→ Stored dataset items:
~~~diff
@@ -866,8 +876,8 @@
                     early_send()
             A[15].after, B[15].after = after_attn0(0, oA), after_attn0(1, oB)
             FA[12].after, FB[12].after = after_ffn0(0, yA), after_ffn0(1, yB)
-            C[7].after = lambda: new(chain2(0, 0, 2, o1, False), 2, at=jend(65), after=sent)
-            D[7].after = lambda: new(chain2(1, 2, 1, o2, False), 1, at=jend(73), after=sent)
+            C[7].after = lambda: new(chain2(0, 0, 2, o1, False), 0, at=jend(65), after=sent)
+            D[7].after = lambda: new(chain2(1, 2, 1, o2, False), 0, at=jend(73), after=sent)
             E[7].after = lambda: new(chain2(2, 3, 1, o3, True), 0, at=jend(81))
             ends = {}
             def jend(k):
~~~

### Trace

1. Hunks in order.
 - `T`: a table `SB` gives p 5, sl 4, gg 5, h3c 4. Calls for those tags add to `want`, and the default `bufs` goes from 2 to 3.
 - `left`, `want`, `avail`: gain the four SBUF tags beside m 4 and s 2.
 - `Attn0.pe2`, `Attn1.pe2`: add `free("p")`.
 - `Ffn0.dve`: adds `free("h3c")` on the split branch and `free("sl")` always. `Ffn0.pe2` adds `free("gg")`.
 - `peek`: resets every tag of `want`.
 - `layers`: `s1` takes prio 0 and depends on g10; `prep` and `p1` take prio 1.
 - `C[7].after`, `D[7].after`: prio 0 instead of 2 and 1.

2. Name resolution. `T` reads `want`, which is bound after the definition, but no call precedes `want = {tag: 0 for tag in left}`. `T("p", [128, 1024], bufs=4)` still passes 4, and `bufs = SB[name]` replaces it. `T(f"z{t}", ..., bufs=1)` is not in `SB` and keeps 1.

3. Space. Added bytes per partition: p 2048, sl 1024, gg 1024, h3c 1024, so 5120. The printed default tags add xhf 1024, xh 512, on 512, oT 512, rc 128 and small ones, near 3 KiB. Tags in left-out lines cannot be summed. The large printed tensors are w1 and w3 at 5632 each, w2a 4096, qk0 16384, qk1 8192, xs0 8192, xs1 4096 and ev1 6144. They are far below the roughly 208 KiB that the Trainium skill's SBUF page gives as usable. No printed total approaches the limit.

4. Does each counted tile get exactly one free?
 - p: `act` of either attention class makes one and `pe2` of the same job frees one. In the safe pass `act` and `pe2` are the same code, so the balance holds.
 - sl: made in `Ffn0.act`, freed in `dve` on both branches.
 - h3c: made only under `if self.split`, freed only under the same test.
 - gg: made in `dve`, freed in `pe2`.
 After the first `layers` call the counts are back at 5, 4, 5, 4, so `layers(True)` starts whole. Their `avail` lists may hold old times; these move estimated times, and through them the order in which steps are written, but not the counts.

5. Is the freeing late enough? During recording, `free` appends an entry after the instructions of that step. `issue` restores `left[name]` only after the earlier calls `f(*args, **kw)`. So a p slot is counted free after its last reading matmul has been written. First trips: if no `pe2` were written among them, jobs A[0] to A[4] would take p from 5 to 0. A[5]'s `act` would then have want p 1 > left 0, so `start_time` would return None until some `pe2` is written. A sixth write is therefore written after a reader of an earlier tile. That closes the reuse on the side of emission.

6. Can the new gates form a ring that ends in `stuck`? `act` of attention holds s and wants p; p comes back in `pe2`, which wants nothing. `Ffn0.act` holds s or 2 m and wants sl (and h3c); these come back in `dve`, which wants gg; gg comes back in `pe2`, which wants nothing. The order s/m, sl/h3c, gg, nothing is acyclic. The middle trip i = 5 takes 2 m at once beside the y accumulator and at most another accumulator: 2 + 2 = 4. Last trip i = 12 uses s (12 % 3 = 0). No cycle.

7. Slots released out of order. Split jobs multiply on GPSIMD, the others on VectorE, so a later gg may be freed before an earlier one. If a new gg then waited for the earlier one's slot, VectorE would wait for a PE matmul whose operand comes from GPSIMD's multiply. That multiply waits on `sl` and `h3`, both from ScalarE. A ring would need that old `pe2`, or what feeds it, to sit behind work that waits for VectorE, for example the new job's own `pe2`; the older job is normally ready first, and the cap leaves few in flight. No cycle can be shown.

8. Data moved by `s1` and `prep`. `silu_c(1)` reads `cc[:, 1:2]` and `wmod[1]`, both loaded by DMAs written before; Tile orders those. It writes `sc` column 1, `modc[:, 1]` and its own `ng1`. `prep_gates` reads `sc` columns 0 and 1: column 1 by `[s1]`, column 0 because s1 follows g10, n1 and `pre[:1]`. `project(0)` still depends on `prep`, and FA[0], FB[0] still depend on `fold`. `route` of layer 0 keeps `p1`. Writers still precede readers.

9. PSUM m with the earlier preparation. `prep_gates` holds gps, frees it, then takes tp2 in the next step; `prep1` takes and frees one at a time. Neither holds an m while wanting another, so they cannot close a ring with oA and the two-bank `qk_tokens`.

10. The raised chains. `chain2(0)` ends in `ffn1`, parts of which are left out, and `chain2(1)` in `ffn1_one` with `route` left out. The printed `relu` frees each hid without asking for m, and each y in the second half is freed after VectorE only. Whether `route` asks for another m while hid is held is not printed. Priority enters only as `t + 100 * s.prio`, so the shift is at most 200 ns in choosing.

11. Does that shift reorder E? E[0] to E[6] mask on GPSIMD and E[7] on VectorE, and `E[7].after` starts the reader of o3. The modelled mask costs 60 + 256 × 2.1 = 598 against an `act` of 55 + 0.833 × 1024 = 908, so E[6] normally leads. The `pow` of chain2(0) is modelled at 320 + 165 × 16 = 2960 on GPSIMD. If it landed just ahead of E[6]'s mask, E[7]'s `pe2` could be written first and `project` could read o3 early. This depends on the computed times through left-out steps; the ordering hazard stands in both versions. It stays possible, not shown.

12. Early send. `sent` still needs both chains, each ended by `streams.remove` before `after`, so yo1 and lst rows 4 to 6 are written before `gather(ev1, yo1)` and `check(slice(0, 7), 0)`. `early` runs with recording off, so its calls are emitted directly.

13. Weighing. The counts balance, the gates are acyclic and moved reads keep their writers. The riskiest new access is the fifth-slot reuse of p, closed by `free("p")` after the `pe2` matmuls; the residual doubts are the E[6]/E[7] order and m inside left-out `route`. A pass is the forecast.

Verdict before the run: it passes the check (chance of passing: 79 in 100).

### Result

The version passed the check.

==

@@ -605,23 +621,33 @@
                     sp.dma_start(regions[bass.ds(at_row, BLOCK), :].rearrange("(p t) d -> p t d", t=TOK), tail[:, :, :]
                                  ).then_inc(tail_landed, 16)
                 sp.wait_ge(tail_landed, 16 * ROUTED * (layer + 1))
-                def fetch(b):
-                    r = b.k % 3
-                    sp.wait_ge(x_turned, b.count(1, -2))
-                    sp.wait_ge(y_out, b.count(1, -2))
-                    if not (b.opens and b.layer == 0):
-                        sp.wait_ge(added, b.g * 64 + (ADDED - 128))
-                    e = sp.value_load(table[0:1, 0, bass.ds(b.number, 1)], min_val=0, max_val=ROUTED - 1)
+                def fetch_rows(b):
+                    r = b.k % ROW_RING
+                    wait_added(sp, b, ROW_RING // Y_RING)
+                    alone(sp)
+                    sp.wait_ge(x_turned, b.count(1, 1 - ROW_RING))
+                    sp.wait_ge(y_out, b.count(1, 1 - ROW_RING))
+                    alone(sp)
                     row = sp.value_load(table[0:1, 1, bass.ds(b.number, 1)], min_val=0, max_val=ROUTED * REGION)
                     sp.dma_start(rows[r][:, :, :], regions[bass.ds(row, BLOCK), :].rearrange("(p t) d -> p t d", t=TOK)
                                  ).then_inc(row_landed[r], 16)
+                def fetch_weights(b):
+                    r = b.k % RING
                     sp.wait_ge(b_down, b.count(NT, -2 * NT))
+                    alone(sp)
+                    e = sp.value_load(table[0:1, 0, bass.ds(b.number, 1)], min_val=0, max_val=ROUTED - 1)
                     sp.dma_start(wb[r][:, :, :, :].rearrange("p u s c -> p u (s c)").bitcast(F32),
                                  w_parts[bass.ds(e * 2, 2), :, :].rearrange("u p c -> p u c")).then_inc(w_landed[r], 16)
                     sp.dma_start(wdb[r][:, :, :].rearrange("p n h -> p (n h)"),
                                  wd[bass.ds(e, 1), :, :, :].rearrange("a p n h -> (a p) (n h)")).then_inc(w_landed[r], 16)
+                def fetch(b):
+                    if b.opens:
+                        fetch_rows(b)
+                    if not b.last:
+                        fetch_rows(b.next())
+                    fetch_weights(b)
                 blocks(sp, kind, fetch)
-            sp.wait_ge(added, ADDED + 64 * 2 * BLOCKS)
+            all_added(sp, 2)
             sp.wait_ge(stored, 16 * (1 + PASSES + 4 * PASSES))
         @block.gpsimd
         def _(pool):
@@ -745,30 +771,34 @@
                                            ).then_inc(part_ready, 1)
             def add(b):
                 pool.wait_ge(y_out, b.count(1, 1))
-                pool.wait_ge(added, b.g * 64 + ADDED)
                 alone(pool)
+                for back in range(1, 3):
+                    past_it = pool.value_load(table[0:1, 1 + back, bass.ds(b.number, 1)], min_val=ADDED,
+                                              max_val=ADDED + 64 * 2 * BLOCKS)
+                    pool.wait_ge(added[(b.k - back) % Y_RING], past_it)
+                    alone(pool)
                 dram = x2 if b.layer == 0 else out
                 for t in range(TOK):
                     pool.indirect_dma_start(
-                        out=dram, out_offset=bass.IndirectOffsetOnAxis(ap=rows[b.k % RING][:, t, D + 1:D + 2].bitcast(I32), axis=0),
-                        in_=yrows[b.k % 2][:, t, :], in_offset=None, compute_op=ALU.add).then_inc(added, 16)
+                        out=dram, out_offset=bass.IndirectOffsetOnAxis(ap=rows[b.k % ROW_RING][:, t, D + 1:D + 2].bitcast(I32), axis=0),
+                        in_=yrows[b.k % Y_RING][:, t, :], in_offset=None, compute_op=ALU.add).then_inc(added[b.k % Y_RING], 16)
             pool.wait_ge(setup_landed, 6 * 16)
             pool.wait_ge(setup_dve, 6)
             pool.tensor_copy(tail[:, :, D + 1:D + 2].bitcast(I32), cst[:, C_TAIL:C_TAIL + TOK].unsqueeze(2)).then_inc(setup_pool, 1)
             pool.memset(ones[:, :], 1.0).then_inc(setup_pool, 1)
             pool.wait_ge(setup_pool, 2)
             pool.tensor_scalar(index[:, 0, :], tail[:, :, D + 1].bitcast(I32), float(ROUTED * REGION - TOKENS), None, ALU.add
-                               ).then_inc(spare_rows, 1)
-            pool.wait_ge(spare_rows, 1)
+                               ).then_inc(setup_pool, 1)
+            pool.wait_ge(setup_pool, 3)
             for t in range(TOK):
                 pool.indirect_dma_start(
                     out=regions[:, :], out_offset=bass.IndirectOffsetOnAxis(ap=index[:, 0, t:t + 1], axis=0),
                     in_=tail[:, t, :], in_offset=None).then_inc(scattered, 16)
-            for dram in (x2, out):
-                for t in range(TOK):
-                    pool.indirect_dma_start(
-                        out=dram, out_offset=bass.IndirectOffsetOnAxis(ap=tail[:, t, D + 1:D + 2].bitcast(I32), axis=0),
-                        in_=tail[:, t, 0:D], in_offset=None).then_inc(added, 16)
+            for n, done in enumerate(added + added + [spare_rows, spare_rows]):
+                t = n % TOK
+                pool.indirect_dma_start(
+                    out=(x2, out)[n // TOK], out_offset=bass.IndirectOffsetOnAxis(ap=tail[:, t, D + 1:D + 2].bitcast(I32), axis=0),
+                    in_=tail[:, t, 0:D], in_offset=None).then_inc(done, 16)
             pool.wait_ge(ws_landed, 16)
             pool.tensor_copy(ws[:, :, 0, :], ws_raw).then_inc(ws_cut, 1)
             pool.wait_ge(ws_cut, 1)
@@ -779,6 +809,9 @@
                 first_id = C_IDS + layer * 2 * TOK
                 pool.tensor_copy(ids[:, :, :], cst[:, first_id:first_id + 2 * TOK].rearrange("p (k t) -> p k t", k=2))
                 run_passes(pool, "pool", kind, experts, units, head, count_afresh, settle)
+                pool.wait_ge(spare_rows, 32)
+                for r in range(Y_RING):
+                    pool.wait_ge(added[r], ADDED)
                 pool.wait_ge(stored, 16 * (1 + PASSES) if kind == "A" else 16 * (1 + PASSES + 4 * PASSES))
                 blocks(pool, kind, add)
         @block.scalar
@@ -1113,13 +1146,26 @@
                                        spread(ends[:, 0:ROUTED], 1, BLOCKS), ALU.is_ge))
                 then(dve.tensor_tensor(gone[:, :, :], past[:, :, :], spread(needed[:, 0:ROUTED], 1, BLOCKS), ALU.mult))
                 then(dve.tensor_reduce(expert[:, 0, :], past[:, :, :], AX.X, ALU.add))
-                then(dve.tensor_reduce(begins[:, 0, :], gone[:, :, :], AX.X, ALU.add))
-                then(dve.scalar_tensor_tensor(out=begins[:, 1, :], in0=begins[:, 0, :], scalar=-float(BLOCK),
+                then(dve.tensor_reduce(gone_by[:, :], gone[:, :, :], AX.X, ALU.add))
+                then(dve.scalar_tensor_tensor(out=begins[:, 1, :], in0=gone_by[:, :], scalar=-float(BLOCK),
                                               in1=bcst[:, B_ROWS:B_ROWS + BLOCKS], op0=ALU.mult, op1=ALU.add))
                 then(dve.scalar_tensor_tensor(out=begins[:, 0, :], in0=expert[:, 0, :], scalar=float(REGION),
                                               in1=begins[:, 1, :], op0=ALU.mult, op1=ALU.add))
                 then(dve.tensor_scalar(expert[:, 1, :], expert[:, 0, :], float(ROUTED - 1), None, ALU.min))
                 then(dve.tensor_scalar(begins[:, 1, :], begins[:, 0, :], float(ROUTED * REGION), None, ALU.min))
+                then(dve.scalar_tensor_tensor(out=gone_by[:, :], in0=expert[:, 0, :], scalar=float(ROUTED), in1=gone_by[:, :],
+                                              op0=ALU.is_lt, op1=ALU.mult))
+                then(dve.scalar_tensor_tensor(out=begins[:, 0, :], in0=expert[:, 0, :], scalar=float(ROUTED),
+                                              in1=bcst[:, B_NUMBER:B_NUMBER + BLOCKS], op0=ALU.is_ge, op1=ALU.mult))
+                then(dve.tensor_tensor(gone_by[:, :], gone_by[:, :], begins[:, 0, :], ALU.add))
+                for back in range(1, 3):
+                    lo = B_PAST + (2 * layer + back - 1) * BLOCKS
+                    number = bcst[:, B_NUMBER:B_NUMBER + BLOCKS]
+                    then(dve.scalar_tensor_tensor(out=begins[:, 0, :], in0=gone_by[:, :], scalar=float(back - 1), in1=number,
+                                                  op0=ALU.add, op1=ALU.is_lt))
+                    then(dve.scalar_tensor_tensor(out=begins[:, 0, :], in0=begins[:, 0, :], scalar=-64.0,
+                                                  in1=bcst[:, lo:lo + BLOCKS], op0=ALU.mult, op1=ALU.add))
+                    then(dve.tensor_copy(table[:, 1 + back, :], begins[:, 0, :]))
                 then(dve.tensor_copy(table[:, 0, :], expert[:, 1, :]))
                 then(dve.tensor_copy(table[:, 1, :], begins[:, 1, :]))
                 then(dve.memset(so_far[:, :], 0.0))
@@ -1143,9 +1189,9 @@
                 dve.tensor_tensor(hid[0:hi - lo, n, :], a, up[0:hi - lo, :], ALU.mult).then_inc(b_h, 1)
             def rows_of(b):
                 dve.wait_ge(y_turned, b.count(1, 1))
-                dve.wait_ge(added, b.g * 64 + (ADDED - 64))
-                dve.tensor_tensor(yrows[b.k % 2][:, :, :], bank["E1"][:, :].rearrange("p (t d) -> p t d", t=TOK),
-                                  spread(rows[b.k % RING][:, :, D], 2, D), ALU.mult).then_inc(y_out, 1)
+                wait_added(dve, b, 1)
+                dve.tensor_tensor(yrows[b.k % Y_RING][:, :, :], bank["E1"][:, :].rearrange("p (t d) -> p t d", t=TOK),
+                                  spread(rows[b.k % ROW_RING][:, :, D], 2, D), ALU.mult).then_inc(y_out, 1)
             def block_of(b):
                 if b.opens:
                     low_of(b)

* * *

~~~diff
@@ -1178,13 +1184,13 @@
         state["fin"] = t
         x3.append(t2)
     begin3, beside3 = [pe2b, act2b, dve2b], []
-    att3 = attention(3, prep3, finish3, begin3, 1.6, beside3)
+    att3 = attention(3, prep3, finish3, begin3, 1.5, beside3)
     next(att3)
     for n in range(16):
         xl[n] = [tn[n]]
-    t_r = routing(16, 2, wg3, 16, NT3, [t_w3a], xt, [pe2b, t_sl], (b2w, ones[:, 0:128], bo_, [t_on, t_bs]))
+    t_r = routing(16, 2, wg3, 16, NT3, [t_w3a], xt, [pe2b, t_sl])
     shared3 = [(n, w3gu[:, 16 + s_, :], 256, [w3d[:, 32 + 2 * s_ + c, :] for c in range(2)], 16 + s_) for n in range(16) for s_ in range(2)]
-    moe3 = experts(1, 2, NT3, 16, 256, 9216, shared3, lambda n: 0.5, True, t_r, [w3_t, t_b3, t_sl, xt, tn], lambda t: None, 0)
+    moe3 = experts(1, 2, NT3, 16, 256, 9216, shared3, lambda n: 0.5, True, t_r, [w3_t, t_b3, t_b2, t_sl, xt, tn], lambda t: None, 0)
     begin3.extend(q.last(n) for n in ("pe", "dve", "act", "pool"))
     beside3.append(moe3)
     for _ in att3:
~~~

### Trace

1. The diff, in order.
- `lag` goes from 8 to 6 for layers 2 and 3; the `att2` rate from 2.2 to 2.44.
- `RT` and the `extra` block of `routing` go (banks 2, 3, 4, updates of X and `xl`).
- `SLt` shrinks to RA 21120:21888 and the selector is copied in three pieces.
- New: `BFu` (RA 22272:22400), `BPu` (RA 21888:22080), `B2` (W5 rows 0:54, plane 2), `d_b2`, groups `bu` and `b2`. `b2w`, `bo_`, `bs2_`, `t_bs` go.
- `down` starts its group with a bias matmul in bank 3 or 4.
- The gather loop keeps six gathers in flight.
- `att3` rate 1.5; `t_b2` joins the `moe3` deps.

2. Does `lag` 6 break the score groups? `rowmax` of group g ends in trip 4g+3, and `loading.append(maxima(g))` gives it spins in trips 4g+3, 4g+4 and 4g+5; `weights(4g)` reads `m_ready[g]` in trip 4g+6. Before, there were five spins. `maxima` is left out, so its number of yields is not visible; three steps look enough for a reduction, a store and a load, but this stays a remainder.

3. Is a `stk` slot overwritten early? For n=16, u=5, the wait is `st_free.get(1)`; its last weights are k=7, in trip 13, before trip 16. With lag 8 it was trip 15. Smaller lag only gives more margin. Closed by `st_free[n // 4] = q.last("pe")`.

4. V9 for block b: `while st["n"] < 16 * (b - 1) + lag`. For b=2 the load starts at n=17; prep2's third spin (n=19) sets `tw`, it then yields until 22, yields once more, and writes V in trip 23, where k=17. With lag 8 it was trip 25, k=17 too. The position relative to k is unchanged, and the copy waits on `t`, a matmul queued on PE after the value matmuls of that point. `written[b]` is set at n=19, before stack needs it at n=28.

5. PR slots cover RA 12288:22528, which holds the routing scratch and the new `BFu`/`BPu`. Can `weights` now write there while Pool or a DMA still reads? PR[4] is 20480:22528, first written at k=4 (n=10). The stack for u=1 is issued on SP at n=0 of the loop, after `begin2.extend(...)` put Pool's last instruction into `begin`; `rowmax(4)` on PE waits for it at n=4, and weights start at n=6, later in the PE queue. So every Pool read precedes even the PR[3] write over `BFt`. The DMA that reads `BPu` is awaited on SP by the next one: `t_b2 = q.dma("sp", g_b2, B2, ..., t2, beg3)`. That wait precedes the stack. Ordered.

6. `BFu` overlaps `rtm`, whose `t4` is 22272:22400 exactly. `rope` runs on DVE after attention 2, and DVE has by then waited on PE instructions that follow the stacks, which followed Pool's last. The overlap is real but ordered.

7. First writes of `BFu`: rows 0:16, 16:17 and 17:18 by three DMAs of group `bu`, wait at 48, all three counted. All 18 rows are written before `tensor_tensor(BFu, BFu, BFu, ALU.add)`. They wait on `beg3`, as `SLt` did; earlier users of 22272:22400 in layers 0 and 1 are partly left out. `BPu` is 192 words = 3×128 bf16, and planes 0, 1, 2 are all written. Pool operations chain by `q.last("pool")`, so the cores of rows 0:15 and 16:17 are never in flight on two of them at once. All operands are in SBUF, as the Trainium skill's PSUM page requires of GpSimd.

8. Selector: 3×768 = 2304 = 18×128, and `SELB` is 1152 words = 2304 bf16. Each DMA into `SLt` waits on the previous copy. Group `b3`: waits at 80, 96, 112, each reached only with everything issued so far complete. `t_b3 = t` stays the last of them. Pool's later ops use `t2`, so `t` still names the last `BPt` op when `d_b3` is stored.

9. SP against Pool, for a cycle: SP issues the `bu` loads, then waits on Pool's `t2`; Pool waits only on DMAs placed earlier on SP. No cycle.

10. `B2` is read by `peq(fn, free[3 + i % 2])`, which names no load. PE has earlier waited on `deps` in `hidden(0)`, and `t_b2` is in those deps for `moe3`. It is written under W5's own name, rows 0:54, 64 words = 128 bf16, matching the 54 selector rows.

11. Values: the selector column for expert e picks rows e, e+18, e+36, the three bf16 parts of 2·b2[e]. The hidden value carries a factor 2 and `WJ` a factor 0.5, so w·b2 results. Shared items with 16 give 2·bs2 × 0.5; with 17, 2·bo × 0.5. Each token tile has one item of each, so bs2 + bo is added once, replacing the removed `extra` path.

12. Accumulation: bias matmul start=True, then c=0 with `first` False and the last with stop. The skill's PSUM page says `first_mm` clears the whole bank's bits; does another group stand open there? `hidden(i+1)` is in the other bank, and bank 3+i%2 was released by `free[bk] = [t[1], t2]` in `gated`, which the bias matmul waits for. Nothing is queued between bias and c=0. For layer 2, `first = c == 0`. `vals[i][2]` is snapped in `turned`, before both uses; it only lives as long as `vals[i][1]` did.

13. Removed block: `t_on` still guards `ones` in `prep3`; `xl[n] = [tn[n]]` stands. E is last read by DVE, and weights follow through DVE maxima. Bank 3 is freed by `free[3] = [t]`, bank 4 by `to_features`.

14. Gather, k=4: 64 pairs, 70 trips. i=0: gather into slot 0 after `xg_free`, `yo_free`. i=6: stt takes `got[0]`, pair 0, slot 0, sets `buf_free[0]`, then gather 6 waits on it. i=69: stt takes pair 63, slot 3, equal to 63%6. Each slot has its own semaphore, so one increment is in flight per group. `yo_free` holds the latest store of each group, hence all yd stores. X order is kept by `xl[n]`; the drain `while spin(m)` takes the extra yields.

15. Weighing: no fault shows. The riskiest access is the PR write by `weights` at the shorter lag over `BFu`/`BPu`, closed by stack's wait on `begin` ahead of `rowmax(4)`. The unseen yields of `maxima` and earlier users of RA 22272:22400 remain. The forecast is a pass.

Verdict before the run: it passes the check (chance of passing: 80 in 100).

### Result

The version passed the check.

→ EXERCISE BRIEF: All that belongs in the answer is the run of lines above from the line containing "slot overwritten early?" through the line containing "4. V9 for block", exactly as written.

→ TASK SOLUTION:
3. Is a `stk` slot overwritten early? For n=16, u=5, the wait is `st_free.get(1)`; its last weights are k=7, in trip 13, before trip 16. With lag 8 it was trip 15. Smaller lag only gives more margin. Closed by `st_free[n // 4] = q.last("pe")`.

4. V9 for block b: `while st["n"] < 16 * (b - 1) + lag`. For b=2 the load starts at n=17; prep2's third spin (n=19) sets `tw`, it then yields until 22, yields once more, and writes V in trip 23, where k=17. With lag 8 it was trip 25, k=17 too. The position relative to k is unchanged, and the copy waits on `t`, a matmul queued on PE after the value matmuls of that point. `written[b]` is set at n=19, before stack needs it at n=28.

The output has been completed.